在我毫不吝啬地笑着露出整口白牙时,陈灵姐突然开口询问已经整理好东西的陈栋:“晚上去吃饭,去不去?”

“都有谁?”陈栋问。

陈灵姐努努嘴,指指自己,又指指我和我姐:“就我们几个。”

出乎意料之外,陈栋竟然答应了下来。那顿饭对于我来说的确有些尴尬,陈灵姐和她男朋友,我和我姐,以及初次见面的陈栋。更为尴尬的是,陈栋坐在了我的对面。

一岁一个代沟,和我有五个代沟的陈栋坐在我的对面,没有和我说一句话。我从一堆食物里抬起头看了他一眼。他斜靠着椅背,微微跷起一条长腿,面色平静地喝着酒,视线却飘忽不定,就好像他人根本不在这里。我并没有主动搭话,而是埋头自顾自地往嘴里塞吃的。

是很久以后,我才知道,陈栋的酒量其实一点也不好。只要一沾酒精就会脸红,话多,再多一点就连东西南北都找不到了。

等到我再抬起头时,就看见一张在酒精作用下微微发红的脸。“要不要比比?”他的眼里盛满期待,嘴角轻轻勾起,衬得整张脸温柔又好看。我鬼使神差地点了点头。
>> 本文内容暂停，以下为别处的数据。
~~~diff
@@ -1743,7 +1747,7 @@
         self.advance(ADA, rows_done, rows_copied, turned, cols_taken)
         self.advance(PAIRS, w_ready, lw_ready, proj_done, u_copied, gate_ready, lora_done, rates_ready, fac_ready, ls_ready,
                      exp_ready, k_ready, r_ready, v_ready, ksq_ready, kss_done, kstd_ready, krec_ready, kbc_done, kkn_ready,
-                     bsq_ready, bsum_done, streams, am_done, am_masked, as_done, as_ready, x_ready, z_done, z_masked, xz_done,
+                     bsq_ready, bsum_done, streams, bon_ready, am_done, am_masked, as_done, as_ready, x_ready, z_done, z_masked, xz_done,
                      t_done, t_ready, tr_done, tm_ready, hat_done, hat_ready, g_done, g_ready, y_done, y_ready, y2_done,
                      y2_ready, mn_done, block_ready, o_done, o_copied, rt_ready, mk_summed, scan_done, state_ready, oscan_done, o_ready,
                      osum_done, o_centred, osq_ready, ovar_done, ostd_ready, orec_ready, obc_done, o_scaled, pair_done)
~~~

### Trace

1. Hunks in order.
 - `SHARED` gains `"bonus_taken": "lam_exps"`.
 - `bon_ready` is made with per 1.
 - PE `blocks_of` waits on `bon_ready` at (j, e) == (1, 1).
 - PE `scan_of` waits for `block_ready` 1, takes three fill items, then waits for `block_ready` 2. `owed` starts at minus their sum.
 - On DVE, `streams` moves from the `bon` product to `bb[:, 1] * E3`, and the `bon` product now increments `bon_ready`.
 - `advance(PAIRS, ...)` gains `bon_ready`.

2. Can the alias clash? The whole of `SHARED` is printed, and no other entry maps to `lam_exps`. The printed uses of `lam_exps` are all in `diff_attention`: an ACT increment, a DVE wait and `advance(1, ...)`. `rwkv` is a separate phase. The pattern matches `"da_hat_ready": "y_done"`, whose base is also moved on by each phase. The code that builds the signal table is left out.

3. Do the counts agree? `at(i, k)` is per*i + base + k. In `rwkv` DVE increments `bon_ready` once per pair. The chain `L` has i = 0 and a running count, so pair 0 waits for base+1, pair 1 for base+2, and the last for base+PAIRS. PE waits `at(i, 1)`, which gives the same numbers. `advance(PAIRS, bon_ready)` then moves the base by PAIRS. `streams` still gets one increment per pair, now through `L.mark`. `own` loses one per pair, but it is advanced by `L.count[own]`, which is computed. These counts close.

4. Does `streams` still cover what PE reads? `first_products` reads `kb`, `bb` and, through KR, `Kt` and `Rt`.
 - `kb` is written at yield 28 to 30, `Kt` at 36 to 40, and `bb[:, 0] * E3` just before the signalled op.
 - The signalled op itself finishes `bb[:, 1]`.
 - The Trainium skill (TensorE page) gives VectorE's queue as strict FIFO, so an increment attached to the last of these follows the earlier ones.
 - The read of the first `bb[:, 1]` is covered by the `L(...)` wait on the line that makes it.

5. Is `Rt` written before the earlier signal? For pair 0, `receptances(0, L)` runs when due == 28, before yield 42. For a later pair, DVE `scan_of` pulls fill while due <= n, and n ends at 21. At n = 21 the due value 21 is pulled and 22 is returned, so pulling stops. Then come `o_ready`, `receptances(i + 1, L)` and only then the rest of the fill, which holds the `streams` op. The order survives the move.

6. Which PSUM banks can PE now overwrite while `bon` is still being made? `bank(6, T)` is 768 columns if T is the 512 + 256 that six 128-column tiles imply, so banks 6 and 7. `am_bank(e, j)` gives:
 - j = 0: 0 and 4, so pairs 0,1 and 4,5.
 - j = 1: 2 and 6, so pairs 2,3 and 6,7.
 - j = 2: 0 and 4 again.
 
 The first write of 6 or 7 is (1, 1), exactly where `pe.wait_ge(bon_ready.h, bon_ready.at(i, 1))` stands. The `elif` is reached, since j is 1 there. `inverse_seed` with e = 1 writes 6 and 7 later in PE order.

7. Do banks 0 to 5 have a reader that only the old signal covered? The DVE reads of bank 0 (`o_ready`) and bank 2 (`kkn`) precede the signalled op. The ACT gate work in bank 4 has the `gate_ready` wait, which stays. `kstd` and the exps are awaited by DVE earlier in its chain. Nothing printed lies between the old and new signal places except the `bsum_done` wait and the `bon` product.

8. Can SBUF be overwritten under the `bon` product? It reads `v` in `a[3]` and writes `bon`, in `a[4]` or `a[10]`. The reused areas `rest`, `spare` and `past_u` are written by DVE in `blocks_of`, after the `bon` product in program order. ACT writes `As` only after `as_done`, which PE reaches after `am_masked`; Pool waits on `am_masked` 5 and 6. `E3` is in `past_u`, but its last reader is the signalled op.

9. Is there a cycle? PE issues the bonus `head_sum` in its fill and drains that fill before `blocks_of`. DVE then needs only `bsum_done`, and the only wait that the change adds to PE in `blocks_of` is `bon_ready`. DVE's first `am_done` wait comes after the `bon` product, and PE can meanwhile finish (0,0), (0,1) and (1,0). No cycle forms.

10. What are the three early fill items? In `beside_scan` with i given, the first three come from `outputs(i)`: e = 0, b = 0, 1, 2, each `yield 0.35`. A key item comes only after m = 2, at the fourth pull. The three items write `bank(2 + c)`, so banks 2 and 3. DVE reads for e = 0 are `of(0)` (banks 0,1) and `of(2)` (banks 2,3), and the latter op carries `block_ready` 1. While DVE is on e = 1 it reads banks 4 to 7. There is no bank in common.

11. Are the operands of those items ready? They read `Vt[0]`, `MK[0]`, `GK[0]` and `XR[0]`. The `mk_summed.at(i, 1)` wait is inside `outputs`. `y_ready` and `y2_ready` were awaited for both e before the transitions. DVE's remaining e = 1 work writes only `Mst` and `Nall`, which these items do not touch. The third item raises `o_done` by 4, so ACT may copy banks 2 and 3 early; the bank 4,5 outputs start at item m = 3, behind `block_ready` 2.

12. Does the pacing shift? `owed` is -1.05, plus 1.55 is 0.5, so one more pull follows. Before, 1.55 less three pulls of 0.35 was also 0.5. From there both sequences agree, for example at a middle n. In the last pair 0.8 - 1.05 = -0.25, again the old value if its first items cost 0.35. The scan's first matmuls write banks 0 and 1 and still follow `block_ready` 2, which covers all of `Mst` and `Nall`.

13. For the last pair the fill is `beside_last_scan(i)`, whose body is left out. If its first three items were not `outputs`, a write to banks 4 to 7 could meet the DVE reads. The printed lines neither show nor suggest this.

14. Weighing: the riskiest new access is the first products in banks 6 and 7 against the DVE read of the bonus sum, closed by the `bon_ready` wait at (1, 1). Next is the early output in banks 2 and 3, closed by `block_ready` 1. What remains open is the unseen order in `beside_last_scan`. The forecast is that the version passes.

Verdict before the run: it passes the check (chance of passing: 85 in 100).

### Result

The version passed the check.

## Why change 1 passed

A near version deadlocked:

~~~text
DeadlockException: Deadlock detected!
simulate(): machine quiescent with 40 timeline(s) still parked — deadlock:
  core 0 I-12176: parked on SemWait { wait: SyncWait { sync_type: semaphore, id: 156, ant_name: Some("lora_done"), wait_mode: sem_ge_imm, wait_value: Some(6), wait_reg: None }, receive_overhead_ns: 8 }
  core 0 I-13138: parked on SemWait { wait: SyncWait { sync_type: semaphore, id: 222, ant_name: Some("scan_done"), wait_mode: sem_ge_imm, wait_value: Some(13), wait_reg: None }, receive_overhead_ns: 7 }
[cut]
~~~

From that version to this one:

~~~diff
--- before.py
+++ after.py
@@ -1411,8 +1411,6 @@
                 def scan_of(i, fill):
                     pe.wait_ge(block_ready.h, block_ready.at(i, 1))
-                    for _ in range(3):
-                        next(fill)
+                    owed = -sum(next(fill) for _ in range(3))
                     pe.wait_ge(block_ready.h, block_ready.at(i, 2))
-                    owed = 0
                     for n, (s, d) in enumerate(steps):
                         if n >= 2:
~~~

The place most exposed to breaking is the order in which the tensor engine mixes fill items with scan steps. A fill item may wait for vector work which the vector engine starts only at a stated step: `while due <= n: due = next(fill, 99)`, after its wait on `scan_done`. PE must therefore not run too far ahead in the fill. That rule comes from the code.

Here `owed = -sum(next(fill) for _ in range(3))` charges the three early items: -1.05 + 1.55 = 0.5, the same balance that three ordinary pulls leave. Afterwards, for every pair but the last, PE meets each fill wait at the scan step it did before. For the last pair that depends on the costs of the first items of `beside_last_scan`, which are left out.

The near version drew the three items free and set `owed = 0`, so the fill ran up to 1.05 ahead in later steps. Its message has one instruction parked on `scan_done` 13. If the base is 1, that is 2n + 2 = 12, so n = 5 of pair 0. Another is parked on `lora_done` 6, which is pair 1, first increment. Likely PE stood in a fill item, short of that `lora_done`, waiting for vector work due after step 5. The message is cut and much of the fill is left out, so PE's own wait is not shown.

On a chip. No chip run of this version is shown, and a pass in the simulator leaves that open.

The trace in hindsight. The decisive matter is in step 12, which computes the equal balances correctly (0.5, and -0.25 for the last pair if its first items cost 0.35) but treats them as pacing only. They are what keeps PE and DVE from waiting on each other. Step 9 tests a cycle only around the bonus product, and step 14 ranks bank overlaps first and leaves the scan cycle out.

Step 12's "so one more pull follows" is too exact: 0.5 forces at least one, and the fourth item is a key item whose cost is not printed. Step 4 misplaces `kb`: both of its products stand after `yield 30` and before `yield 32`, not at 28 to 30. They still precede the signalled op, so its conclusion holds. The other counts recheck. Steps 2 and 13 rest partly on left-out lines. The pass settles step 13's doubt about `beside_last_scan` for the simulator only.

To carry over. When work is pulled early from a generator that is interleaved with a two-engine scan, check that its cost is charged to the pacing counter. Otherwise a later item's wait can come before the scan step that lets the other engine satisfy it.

我和陈栋坐在烤肉味浓厚而又喧闹无比的自助餐厅里拼吃拼喝,明明都已经到达极限,却非要你吃一口、我吃一口,你喝一口、我喝一口。等到耗尽了所有的体力,我们俩面对面瘫坐在椅子上,摸着鼓起的肚子,还是谁都不肯先服软。

喝过酒的陈栋的脸很红,连细长的脖子都染上了薄薄一层红,狭长的眼睛慵懒地微睁,却是从未见过的亮晶晶,仿佛那里有一条光亮的银河。他一眨不眨地看着我说:“肉团子,下次换我请你吃饭,我们接着比。”我抬了抬下巴,对于我外号里突然多出来的一个字没有发表任何意见,只是眯着眼笑出了嘴角的酒窝:“好啊,等着我吃穷你。”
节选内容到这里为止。